====== EXERCISE INPUTS ======
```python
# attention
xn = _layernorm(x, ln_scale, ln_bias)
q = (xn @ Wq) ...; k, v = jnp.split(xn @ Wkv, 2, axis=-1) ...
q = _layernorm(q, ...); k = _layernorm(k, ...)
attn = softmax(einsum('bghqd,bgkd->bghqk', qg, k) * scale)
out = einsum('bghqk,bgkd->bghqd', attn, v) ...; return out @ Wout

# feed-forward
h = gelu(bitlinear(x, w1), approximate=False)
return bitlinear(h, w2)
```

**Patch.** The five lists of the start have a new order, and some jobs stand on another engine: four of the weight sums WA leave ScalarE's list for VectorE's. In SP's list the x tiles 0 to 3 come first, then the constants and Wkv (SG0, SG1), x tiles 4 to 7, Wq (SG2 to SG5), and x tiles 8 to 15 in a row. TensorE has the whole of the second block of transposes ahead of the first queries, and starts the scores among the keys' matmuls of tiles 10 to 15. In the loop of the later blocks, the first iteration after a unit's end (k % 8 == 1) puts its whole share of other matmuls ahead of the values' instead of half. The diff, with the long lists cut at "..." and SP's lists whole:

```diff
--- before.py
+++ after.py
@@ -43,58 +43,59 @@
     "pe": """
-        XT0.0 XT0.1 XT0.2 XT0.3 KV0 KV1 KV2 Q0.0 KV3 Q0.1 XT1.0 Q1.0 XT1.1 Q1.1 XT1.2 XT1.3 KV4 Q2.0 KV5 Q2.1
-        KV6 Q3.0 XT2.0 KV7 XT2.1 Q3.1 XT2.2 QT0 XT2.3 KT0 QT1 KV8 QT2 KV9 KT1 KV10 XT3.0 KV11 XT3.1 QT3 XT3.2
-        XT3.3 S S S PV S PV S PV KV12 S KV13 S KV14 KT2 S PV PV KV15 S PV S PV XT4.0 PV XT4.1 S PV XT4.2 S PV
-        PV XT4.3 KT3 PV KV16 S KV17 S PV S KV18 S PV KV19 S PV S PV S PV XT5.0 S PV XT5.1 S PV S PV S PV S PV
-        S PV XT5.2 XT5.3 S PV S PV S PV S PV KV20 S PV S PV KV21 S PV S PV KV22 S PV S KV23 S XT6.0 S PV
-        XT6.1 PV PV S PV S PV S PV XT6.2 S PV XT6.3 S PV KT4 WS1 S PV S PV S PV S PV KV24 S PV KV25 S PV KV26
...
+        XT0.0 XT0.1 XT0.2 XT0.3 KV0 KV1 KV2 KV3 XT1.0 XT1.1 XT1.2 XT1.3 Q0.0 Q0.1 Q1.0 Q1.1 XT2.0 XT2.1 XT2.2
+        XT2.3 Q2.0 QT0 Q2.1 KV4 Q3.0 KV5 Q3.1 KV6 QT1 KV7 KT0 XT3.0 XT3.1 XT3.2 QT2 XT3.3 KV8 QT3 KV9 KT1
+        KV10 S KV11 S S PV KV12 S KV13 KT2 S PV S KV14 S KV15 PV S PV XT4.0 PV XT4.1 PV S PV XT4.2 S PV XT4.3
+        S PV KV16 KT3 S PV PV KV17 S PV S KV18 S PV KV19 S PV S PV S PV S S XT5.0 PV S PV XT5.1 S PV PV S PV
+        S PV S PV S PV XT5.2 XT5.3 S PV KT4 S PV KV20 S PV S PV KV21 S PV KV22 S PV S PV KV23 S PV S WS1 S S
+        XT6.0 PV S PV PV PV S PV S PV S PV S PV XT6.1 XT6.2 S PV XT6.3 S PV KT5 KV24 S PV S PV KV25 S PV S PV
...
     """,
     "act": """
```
======
====== EXERCISE INPUTS ======
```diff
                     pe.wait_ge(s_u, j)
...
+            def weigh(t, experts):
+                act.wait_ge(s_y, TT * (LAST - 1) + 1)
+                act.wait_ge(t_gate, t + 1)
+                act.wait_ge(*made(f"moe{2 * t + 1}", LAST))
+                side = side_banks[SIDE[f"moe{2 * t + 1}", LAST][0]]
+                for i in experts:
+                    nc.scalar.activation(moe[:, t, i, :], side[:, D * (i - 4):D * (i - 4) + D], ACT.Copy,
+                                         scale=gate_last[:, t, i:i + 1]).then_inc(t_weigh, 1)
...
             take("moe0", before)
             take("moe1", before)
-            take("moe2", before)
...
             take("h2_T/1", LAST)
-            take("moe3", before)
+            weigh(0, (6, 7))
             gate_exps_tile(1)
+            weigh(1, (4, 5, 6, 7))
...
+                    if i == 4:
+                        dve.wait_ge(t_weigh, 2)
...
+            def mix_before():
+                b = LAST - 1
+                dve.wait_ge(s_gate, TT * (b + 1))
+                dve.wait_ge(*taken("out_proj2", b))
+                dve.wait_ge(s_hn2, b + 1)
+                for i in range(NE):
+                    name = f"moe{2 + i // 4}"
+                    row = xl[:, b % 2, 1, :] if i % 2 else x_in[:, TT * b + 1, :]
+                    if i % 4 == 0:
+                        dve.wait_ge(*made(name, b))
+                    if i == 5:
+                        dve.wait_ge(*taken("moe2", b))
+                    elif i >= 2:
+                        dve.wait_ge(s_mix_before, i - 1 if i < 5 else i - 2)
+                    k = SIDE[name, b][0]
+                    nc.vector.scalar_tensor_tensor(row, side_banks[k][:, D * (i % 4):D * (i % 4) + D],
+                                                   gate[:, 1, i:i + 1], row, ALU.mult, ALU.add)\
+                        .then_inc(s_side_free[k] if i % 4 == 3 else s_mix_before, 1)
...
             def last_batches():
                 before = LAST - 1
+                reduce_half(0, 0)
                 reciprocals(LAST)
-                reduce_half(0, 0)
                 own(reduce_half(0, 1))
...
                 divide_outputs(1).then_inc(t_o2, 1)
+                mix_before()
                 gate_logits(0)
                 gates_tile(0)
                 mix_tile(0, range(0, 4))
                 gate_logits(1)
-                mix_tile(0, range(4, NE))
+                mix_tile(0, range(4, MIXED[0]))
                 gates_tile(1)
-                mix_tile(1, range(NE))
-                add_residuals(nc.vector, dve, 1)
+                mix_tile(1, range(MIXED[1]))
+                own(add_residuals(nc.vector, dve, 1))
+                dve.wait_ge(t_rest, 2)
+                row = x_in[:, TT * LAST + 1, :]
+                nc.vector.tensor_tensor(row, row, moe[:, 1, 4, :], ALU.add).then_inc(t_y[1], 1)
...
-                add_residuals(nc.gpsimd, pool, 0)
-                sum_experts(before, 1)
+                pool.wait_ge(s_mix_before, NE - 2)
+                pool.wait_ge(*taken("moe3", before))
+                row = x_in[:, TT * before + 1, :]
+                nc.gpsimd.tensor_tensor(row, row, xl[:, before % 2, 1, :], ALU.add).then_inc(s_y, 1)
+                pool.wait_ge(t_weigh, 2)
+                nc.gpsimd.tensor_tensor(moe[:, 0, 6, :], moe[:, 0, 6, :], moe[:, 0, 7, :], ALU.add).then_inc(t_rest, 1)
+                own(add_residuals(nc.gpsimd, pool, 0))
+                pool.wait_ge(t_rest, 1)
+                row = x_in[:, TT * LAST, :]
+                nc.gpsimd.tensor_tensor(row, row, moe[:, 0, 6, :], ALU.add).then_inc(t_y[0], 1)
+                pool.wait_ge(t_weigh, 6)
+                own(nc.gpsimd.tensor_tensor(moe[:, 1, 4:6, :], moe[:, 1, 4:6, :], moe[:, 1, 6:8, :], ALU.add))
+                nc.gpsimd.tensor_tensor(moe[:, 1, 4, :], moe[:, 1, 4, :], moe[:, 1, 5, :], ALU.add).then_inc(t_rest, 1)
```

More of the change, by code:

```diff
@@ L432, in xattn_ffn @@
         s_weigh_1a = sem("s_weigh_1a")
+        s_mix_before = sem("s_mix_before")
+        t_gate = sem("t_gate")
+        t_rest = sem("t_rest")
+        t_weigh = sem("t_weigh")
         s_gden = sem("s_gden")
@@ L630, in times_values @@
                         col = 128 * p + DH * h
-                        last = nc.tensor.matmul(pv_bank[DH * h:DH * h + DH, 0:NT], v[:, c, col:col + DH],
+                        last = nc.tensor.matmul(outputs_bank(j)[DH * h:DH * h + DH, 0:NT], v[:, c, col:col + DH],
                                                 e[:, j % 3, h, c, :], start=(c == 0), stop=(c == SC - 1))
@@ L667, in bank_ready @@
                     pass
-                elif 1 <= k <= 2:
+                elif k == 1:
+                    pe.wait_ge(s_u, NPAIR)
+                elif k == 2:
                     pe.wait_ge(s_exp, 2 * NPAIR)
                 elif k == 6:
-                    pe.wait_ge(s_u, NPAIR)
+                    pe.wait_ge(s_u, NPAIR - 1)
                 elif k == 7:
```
======
**PROBLEM REQUIREMENTS**
Scan the entries above and show each line that contains the word "NPAIR".

**WRITTEN REPLY**
+                    pe.wait_ge(s_u, NPAIR)
                     pe.wait_ge(s_exp, 2 * NPAIR)
-                    pe.wait_ge(s_u, NPAIR)
+                    pe.wait_ge(s_u, NPAIR - 1)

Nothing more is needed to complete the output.